## What the task asks:
Sort through the data and copy the lines holding the word "return".

════════

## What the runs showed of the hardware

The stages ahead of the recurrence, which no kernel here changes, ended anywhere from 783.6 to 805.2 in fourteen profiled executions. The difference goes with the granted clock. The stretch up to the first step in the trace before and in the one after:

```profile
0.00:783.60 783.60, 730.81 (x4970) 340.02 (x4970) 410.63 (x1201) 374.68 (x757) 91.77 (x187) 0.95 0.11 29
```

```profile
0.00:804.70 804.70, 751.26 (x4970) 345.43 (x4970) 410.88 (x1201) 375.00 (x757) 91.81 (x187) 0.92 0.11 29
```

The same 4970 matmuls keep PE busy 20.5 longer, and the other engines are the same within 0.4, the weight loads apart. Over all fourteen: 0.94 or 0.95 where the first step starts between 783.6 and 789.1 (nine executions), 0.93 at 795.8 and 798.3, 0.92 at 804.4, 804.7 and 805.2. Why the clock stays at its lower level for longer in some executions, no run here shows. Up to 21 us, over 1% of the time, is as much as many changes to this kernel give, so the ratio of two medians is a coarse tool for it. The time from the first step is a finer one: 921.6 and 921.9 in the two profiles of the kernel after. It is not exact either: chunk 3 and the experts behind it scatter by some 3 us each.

════════

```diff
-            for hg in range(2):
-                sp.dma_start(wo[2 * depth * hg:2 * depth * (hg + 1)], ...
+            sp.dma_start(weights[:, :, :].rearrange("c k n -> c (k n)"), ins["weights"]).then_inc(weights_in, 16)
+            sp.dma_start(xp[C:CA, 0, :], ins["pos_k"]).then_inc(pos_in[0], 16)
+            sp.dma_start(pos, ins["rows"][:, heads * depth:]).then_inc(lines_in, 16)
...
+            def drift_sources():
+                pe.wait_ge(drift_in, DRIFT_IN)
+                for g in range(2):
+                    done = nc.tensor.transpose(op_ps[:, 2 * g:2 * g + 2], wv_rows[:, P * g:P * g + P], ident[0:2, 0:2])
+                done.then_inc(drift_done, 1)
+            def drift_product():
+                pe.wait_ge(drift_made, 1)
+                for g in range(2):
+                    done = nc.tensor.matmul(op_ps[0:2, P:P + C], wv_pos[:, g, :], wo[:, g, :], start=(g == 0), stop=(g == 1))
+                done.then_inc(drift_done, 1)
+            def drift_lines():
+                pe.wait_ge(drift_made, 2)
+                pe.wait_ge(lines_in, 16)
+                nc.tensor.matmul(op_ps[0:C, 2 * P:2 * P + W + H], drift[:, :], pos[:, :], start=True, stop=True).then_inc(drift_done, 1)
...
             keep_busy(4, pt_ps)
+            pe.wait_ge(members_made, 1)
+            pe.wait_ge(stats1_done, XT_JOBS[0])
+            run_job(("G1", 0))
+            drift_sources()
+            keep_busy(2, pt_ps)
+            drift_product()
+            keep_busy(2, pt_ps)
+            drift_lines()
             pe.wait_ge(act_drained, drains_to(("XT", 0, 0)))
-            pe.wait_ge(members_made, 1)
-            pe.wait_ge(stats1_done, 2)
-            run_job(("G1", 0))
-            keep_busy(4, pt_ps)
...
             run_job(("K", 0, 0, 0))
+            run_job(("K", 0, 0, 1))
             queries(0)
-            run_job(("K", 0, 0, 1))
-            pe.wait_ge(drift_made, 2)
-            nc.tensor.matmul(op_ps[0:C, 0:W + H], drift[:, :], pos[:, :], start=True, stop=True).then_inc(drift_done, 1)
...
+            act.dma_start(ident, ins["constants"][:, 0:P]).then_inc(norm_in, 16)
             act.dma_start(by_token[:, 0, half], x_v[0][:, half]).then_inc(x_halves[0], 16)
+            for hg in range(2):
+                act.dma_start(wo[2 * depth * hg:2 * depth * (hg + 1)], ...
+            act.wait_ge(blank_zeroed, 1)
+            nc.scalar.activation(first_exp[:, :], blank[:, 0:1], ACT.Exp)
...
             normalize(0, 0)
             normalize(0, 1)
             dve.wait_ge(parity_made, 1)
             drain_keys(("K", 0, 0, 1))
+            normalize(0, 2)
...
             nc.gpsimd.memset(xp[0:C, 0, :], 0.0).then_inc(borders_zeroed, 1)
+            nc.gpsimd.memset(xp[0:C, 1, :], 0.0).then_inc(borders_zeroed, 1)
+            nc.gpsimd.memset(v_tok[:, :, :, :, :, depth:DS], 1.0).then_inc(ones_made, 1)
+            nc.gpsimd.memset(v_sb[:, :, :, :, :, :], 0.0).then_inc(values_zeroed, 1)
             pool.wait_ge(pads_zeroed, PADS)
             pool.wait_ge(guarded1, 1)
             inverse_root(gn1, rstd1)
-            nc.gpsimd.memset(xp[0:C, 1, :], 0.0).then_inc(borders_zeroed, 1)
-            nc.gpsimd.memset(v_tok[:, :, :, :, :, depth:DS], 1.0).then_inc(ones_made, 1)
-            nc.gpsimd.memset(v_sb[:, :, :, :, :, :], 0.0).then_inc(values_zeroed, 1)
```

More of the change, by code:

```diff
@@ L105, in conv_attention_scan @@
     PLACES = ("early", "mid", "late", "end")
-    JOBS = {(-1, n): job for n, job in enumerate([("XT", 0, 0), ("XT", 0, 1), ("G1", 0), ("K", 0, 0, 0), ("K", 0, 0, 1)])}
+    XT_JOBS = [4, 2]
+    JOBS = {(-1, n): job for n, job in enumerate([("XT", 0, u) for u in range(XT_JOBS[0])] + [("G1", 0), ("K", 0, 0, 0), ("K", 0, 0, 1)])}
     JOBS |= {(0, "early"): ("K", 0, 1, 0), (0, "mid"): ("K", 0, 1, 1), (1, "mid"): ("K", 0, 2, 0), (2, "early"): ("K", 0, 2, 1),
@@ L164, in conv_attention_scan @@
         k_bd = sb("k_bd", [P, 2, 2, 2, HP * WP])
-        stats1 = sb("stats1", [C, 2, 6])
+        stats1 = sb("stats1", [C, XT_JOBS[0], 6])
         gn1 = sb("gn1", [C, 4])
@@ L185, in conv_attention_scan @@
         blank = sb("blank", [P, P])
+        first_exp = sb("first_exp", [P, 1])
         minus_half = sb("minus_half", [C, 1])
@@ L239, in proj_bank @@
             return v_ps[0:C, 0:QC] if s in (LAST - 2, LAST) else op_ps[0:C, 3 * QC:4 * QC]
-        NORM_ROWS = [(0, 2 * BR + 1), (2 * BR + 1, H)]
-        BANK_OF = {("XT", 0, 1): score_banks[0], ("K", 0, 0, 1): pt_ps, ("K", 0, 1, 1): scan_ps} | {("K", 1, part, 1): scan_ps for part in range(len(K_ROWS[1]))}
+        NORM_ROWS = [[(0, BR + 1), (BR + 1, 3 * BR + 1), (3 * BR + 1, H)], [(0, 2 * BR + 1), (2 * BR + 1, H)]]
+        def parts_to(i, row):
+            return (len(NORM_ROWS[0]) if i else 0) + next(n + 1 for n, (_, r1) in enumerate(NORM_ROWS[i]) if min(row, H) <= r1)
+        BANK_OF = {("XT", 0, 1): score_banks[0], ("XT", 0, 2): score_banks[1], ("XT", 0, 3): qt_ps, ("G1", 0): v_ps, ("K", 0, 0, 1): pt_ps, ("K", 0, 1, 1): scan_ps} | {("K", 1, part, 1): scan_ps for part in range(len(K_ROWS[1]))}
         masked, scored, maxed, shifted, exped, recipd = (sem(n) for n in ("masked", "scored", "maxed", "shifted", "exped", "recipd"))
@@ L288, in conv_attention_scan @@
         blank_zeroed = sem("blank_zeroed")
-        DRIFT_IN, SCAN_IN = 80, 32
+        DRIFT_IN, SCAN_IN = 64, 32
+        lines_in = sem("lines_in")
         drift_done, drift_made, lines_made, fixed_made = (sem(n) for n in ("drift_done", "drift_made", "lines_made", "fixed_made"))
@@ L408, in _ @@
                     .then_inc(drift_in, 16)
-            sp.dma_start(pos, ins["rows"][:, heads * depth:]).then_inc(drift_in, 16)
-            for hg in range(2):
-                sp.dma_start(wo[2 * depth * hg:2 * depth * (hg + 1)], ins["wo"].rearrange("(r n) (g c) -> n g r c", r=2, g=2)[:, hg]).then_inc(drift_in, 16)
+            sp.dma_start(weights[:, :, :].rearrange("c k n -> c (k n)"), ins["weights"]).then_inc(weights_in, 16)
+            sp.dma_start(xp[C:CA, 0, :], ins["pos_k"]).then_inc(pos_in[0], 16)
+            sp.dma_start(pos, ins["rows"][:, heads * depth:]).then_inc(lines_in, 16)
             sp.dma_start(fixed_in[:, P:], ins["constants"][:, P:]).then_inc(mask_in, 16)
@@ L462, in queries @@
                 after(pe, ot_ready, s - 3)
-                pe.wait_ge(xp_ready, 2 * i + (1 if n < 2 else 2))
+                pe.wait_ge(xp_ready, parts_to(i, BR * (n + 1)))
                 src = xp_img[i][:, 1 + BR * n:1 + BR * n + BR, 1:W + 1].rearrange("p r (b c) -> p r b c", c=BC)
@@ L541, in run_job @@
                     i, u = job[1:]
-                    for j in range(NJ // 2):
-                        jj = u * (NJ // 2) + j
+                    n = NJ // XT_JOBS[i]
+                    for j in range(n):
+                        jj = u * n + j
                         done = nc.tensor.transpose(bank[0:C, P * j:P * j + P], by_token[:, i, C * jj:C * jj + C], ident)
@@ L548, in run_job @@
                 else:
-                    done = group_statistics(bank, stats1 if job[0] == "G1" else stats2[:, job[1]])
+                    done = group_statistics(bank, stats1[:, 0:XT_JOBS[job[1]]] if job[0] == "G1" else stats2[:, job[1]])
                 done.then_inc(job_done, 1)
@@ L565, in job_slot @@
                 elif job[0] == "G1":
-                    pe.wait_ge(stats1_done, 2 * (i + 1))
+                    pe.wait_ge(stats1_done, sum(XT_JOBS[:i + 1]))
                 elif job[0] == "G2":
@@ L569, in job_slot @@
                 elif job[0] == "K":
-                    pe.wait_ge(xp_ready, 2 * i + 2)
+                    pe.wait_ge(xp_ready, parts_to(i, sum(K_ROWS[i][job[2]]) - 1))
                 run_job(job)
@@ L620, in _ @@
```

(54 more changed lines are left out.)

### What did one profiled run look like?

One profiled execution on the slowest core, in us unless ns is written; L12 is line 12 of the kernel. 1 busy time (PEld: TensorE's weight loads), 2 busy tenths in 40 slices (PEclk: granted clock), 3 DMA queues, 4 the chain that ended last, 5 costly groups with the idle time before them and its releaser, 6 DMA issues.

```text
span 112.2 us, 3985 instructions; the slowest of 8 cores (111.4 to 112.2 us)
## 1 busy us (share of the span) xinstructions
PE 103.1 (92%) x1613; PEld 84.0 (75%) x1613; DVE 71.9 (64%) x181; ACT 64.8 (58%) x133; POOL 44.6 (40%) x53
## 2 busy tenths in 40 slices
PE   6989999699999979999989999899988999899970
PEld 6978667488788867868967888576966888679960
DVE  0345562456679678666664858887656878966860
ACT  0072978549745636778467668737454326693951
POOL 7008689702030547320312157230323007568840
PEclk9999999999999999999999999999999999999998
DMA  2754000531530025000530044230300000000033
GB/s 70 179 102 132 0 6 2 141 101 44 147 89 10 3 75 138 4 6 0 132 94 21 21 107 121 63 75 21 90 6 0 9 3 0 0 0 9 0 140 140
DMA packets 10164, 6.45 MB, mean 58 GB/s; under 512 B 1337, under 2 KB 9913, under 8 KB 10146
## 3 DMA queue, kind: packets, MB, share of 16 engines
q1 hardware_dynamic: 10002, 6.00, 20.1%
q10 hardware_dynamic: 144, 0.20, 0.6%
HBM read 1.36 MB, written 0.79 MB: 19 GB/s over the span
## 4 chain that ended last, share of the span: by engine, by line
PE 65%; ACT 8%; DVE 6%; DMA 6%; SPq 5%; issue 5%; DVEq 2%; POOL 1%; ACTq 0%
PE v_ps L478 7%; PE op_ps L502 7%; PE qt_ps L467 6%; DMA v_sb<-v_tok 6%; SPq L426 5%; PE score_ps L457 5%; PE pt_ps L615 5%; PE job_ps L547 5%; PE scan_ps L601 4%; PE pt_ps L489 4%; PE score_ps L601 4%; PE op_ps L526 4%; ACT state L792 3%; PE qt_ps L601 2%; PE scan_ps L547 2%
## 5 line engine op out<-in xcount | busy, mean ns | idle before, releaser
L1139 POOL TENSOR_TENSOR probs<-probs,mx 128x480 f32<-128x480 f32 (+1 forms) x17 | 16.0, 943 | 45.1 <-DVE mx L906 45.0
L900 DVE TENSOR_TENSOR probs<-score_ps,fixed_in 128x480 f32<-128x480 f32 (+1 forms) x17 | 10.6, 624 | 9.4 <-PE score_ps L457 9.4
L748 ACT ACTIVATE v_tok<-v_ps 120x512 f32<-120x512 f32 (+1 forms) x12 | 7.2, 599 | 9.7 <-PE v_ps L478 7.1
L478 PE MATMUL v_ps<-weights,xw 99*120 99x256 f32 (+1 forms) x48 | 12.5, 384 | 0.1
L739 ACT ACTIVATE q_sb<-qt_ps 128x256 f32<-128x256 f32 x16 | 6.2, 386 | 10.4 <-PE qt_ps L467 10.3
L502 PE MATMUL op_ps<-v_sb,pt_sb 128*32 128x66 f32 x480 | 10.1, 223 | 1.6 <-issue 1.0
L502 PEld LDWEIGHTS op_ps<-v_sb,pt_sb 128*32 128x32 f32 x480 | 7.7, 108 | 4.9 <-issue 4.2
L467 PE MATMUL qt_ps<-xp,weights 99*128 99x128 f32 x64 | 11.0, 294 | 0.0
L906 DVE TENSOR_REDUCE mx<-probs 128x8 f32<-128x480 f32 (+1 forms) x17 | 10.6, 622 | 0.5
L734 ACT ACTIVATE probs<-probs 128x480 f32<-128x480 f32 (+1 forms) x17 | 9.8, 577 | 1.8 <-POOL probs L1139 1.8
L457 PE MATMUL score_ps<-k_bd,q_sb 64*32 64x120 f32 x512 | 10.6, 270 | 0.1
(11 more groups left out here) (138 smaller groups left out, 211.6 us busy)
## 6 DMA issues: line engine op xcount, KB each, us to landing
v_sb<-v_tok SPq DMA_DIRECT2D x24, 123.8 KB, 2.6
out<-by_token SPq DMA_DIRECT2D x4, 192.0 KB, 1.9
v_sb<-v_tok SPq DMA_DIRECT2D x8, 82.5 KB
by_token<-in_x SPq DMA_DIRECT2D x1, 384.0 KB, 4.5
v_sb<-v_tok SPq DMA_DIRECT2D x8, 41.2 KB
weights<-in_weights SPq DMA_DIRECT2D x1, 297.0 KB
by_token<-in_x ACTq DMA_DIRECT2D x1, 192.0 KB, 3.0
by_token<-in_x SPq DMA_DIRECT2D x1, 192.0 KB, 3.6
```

════════

## Your solution:
             return v_ps[0:C, 0:QC] if s in (LAST - 2, LAST) else op_ps[0:C, 3 * QC:4 * QC]
+            return (len(NORM_ROWS[0]) if i else 0) + next(n + 1 for n, (_, r1) in enumerate(NORM_ROWS[i]) if min(row, H) <= r1)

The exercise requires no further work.